Ambiguous Question Detection from Visual Scanpath
Description: The primary motivation of this project is to develop a system capable of automatically detecting ambiguous questions to significantly enhance the quality of annotations in visual question-answering datasets. Ambiguity in questions can lead to variability in responses, thereby complicating the task of model training and evaluation. By integrating gaze scanpath data with question content analysis, this project aims to pinpoint characteristics of ambiguity, offering a novel approach to improving data reliability and annotation processes.

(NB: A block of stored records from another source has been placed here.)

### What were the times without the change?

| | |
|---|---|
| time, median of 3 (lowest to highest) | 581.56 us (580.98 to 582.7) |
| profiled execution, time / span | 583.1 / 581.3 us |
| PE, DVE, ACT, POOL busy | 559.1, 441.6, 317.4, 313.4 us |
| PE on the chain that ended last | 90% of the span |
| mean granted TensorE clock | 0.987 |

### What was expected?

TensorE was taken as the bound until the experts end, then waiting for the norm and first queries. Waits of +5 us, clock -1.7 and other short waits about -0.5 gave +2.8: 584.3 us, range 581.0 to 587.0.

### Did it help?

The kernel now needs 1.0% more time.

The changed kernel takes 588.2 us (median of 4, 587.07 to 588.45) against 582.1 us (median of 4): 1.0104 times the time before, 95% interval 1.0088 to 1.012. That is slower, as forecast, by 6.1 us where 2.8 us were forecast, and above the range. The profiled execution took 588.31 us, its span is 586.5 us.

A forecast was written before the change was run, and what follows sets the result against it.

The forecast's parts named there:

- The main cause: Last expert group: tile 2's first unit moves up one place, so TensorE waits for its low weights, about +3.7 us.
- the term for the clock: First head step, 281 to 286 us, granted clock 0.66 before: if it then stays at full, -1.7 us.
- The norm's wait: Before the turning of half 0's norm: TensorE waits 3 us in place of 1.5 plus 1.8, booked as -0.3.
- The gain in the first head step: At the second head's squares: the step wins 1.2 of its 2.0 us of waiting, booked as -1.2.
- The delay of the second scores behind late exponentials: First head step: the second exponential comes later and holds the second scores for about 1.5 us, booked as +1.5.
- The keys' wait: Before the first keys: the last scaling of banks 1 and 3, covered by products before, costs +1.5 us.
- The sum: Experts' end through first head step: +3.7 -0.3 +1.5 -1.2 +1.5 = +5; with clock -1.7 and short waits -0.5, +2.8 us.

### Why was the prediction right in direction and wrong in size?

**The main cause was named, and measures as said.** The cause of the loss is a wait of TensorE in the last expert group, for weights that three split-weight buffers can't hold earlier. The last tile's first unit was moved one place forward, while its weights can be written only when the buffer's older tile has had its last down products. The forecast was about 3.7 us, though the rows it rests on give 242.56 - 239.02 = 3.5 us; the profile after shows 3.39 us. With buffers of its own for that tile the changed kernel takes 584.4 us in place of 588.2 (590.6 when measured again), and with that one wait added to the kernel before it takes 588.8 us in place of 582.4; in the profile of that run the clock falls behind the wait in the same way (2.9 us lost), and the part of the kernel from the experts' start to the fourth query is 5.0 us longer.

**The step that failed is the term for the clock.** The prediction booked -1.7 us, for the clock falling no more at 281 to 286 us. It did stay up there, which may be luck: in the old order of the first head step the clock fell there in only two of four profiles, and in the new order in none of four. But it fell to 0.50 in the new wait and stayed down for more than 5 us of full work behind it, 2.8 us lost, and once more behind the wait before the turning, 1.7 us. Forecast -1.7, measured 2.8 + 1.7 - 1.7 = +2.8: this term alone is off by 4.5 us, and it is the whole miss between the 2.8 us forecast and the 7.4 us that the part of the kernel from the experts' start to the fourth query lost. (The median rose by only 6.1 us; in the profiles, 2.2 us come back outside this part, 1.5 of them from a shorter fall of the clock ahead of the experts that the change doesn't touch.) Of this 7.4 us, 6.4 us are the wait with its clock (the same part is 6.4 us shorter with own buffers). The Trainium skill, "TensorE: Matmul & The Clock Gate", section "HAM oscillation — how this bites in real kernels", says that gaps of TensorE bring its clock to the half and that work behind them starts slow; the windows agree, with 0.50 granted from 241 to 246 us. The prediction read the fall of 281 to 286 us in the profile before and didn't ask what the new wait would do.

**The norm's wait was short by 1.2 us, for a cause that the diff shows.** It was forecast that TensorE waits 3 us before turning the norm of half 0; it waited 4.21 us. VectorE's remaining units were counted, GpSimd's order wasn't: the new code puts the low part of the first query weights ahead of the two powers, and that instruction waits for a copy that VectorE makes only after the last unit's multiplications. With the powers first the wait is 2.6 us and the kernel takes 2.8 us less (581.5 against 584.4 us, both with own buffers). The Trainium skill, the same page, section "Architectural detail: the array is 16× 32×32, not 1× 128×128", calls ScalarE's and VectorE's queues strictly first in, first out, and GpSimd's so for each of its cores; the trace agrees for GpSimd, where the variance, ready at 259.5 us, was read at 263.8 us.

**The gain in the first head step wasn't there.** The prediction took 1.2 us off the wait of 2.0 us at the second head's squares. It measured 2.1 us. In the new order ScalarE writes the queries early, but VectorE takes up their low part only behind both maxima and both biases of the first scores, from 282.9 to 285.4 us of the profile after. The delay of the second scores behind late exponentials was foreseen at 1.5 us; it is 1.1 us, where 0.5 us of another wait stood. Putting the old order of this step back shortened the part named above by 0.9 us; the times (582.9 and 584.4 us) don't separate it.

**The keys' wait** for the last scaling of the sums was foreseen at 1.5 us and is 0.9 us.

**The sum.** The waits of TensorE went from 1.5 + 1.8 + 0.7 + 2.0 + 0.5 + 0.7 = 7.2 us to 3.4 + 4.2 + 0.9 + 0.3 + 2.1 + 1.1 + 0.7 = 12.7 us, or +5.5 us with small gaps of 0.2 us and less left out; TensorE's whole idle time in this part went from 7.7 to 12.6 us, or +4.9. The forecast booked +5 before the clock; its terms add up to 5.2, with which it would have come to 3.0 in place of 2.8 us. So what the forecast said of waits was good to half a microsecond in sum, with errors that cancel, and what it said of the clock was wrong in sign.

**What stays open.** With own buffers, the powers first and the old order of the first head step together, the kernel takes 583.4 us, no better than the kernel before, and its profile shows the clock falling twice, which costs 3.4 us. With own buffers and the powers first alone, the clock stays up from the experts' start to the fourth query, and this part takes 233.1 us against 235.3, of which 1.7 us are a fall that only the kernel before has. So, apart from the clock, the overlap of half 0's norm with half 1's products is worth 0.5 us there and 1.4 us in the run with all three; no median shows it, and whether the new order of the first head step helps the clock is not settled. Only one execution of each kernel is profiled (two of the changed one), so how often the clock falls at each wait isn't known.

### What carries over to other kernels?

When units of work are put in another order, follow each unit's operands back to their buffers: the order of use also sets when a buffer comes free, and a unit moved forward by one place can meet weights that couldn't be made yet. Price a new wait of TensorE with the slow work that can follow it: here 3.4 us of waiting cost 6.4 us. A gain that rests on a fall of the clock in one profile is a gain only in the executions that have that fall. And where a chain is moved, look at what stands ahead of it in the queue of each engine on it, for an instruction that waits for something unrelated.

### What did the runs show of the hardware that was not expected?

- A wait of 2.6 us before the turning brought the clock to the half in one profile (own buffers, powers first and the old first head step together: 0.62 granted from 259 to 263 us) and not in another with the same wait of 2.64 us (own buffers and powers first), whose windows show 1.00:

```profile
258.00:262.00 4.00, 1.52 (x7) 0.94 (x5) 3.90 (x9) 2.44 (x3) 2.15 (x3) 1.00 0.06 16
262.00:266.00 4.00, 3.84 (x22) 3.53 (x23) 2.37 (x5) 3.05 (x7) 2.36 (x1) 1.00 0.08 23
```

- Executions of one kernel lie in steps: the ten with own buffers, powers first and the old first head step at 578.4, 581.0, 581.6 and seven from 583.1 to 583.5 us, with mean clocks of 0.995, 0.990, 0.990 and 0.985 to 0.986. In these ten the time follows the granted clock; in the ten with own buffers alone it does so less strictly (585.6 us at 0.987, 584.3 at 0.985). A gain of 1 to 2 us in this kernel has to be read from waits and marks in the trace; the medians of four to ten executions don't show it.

Task:- Use the VQA-HMUG dataset for data splitting
- Implement some classification models
- Conduct thorough analysis of the results
Supervisor: Susanne Hindennach and Takumi Nishiyasu
Distribution: 20% Literature Review, 60% Implementation, 20% Analysis and Evaluation
Requirements: Experience with Python, ideally some knowledge of statistics
Literature: [1] Susanne Hindennach, Lei Shi, and Andreas Bulling. 2024. Explaining Disagreement in Visual Question Answering Using Eye Tracking. In 2024 Symposium on Eye Tracking Research and Applications (ETRA ’24), June 4–7, 2024, Glasgow, United Kingdom. ACM, New York, NY, USA, 7 pages. Paper link.
[2] D. Han, J. Choe, S. Chun, J. J. Y. Chung, M. Chang, S. Yun, J. Y. Song, and S. J. Oh. Neglected free lunch – learning image classifiers using annotation byproducts. In International Conference on Computer Vision (ICCV), 2023. Paper link.
[3] Ekta Sood, Fabian Kögel, Florian Strohm, Prajit Dhar, and Andreas Bulling. 2021. VQA-MHUG: A gaze dataset to study multimodal neural attention in VQA. Proceedings of the 2021 ACL SIGNLL Conference on Computational Natural Language Learning (CoNLL).